Разумеется, мне было не по себя: я первый раз в жизни оставила семью, дом, родной город, оказалась совсем одна в опасном и незнакомом мире. Я шла пешком, потом села в дилижанс, потом пересела в другой дилижанс, дала по рукам попутчику, которые пытался меня обнять, и оказалась наконец на каком-то невзрачном, но более или менее приличном постоялом дворе.
– Как Ваше имя? – спросил полусонный хозяин.

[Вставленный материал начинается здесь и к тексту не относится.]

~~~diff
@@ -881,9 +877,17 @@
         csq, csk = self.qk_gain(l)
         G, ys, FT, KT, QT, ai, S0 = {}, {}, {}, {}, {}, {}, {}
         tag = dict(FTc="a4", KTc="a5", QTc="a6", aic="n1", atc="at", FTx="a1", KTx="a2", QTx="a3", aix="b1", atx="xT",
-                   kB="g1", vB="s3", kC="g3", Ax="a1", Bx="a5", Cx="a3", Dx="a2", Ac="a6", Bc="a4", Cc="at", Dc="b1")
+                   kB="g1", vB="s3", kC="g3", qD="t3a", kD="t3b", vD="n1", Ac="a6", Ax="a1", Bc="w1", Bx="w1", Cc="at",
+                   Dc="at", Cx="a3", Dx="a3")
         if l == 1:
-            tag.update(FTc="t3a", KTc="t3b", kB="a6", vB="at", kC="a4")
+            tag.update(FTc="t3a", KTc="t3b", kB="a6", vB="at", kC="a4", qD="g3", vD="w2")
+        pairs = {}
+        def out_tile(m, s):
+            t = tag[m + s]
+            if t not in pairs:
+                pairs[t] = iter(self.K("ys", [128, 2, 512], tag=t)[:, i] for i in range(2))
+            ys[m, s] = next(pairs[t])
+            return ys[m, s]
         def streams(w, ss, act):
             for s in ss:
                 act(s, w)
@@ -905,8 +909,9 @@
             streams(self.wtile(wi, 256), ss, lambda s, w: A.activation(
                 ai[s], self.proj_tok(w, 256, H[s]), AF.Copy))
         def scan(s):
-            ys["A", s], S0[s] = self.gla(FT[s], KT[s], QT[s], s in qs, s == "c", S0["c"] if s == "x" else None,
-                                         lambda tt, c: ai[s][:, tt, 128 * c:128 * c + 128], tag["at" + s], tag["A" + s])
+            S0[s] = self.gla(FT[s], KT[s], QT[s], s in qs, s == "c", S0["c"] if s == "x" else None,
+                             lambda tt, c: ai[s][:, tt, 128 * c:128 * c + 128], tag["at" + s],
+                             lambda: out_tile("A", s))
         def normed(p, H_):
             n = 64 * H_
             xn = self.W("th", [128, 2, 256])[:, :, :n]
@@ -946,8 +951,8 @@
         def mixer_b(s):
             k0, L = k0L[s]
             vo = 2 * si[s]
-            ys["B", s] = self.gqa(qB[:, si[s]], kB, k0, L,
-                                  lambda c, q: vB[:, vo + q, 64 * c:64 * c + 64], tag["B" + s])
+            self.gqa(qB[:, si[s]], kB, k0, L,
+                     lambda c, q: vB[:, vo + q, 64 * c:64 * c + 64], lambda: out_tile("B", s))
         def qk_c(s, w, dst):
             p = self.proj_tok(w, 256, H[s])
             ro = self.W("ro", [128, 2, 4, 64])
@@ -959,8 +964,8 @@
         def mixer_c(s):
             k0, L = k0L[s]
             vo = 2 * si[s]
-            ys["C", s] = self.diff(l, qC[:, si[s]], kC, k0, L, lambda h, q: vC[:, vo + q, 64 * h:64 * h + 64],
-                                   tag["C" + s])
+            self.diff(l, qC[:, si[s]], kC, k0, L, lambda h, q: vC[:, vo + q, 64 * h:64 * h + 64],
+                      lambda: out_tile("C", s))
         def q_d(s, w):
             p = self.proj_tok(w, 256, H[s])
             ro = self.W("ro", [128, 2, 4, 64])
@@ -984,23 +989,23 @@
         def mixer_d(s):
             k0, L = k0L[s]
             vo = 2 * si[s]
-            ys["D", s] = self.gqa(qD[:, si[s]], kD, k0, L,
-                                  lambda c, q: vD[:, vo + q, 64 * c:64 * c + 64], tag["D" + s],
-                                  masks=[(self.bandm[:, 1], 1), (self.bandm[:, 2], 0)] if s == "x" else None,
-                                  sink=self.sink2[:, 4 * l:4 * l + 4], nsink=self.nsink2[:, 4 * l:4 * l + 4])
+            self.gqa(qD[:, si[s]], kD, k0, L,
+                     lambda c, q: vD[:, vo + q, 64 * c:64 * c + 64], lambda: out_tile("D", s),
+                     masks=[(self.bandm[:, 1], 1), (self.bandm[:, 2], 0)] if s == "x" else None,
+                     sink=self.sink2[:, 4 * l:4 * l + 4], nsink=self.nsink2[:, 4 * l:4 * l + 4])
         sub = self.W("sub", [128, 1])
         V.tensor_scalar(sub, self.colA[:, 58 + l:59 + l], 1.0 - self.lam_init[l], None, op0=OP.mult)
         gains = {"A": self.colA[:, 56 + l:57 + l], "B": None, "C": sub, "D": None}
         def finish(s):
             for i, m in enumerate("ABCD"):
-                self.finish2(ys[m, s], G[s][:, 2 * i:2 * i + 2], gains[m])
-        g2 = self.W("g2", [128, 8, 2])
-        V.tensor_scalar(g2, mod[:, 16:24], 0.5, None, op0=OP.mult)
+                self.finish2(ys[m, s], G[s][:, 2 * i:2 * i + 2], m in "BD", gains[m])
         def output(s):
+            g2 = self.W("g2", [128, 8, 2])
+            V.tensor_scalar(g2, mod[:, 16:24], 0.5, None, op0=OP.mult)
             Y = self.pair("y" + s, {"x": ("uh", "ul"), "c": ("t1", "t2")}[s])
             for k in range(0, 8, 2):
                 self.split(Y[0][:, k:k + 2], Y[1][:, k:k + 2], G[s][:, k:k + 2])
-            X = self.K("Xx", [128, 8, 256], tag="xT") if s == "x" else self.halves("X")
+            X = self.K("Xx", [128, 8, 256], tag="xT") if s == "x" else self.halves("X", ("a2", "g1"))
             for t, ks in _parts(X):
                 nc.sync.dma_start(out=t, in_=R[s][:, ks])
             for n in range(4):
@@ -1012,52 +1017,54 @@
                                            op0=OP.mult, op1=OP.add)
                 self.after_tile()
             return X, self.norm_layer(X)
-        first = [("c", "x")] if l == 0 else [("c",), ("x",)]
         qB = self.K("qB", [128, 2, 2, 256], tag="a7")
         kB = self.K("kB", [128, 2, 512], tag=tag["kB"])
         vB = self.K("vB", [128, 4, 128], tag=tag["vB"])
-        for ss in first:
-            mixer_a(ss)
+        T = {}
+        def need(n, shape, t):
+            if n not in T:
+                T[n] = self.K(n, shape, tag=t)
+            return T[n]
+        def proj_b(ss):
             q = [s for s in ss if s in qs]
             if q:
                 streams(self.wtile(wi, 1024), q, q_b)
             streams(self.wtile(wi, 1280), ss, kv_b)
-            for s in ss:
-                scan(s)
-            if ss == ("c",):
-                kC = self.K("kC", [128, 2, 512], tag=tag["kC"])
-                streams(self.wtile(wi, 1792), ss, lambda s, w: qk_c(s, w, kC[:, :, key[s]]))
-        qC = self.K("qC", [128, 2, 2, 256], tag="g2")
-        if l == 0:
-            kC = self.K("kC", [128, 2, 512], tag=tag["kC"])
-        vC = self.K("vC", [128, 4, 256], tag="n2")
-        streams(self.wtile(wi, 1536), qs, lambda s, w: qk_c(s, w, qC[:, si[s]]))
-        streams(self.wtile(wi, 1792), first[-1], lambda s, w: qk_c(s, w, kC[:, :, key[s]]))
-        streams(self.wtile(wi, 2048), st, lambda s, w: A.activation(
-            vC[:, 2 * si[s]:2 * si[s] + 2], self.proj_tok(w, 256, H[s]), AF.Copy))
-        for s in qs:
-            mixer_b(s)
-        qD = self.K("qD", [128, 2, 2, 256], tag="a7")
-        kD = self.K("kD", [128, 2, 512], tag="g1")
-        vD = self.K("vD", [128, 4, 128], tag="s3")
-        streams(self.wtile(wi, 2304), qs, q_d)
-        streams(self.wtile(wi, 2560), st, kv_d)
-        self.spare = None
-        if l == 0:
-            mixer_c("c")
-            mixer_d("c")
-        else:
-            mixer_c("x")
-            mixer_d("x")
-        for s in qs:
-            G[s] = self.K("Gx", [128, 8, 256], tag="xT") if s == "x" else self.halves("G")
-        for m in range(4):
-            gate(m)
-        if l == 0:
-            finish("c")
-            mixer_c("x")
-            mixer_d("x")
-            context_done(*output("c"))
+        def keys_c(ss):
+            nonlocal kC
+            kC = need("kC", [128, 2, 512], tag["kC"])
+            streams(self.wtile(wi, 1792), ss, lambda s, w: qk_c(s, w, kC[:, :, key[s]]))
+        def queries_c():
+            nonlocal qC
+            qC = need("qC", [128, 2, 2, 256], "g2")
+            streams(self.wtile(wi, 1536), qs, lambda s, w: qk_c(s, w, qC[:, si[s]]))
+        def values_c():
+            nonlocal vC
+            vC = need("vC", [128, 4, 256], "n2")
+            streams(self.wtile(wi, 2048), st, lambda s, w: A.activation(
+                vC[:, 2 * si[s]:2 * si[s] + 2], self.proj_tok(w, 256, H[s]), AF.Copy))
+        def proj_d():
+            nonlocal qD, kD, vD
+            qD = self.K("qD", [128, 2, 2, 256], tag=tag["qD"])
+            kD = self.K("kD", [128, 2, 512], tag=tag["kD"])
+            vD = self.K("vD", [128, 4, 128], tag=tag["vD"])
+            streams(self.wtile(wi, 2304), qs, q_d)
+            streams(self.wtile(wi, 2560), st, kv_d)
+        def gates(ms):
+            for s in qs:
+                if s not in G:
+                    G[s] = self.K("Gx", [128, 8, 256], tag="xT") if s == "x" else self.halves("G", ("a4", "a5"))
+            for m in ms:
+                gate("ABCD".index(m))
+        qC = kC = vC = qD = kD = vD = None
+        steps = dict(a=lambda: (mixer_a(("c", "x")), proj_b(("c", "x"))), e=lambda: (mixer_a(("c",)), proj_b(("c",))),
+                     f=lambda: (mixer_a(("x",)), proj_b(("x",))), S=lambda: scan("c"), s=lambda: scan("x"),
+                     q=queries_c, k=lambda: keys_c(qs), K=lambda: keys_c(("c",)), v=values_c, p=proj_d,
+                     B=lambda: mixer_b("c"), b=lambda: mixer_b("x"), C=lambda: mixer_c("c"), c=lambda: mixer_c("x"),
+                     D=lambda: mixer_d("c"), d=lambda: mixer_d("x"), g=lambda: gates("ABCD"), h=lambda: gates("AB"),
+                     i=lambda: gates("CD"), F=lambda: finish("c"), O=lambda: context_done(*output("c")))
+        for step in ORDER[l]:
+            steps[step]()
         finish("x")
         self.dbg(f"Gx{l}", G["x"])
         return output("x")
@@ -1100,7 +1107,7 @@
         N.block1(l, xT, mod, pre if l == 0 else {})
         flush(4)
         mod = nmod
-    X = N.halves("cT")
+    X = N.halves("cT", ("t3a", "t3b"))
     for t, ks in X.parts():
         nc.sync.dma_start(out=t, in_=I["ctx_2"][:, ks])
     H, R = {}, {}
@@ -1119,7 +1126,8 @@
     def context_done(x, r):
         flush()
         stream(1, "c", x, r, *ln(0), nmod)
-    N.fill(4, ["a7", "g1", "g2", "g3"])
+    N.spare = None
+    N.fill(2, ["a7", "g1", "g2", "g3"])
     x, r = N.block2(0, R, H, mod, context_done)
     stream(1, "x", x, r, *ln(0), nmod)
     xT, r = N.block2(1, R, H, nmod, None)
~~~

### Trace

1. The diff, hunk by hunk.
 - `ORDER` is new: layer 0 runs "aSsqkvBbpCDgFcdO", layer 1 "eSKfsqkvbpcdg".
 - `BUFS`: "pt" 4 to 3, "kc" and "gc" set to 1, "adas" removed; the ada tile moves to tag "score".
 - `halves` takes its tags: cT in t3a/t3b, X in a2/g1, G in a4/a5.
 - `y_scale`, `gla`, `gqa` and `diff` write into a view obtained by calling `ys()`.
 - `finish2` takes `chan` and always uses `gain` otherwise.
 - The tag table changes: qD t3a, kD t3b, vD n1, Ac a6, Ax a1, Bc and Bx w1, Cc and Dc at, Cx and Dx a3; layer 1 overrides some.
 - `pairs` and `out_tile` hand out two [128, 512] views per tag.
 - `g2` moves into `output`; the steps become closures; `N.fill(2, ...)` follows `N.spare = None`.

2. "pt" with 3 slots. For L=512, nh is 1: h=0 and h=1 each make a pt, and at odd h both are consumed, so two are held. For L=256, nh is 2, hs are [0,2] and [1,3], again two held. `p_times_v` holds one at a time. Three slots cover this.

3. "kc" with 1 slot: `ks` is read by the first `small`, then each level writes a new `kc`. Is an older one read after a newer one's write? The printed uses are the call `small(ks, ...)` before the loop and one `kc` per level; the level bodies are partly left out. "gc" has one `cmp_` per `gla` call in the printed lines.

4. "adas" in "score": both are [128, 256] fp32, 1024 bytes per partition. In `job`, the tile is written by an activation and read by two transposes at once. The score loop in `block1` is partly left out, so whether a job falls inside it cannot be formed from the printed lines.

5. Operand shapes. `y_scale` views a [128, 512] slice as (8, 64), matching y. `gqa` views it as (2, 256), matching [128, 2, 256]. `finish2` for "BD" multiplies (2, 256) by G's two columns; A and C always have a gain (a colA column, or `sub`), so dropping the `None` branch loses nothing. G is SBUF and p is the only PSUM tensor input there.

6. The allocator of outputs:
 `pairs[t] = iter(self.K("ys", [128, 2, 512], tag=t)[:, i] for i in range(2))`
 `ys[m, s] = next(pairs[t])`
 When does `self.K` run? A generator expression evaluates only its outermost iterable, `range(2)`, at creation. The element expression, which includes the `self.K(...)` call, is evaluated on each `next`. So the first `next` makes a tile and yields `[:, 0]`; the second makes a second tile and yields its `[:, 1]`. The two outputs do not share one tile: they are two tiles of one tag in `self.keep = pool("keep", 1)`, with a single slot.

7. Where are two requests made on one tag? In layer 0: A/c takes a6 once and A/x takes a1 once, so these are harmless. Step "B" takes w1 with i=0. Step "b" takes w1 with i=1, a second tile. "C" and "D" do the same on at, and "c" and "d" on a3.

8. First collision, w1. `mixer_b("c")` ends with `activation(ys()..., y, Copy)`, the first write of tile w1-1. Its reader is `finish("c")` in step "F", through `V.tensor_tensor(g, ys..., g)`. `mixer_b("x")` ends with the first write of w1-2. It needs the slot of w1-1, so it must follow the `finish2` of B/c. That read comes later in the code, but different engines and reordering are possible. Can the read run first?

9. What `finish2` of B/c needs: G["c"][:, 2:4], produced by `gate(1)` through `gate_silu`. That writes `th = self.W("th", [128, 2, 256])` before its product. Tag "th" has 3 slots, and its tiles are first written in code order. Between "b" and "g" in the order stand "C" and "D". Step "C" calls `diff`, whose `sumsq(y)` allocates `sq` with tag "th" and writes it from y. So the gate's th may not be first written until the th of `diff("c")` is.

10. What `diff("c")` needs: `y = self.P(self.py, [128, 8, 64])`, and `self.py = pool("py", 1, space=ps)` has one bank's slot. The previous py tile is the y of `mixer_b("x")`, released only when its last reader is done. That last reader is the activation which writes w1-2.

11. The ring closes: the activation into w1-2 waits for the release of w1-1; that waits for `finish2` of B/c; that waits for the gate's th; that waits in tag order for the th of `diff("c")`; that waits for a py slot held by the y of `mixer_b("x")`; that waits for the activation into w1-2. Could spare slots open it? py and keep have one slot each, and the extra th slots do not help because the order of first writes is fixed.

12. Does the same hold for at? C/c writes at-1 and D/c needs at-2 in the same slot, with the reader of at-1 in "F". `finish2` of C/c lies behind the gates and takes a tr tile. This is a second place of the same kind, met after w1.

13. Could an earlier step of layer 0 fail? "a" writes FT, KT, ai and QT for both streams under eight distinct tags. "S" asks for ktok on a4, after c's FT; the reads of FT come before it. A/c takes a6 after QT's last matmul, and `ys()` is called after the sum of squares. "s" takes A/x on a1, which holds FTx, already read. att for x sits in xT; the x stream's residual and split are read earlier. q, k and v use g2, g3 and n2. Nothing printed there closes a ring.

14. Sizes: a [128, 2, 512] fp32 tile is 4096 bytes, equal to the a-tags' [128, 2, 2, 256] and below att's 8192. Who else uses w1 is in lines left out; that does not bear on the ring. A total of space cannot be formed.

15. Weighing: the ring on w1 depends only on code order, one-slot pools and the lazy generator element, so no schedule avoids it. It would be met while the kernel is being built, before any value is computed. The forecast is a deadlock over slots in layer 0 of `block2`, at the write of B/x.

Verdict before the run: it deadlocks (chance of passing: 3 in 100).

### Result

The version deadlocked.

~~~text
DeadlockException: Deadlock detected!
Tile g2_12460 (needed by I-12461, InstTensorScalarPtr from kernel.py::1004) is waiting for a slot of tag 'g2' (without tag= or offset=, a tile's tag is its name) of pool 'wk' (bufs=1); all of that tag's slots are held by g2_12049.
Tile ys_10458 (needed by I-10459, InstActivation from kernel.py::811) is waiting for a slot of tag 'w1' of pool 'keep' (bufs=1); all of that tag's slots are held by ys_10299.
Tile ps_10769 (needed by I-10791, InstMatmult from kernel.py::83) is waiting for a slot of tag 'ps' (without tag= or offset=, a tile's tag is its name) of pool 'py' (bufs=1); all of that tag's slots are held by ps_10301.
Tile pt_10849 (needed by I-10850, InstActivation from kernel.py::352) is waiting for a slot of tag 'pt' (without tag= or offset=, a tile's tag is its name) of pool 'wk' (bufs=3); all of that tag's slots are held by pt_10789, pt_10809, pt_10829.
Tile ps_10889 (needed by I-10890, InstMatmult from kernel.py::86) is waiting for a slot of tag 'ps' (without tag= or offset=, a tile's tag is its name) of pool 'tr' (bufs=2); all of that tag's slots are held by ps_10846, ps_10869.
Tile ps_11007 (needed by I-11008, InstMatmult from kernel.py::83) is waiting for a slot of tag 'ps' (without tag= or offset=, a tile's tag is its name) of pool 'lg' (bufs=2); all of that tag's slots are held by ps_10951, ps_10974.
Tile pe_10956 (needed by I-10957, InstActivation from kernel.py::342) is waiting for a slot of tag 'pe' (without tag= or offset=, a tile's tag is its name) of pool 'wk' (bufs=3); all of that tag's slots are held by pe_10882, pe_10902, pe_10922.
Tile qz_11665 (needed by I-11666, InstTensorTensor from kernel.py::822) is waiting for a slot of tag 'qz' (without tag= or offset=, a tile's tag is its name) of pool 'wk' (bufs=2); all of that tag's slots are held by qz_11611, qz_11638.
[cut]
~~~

– Тереза Ангиссола, – ответила я.
Глава 3
Рассказывает Элизабет Берк, известная также как Мак-Генри.
После побега из тюрьмы я бросилась домой. Матушка и сестра бросились ко мне с криком – уже не чаяли меня увидеть. Матушка похвалила меня за переодевание, принесла старую отцовскую одежду и остригла мне волосы. Я прострелила спинку старого кресла.
– Скажете, что падчерица угрожала вам оружием! Может быть, вам поверят и не будут преследовать!
Матушка гладила меня по плечу, сестра обнимала за талию. Я расцеловала обеих. Кто знает, когда мы ещё свидемся!
За небольшое вознаграждение один матрос взялся провести меня «зайцем» на корабль, шедший в Марсель. Думала, не доживу до прибытия, но дожила. Меня не поймали, и никто не догадался, что я женщина.
Потом в течение некоторого времени я работала буфетчицей на пароходе, ходившем из Марселя в Геную. Работа эта была для меня сложной главным образом из-за качки – оказалось, что её очень плохо переношу. А возможность лежать в своём номере и стонать доступна только пассажирам – а труженики моря должны работать или увольняться. Я терпела изо всех сил – нужны были деньги. Ещё, конечно, буфетчиц многие путают с проститутками, но тут я была спокойна – кто ко мне с нескромным предложением придёт, с нескромным отказом уйдёт. И пьяных я не боялась.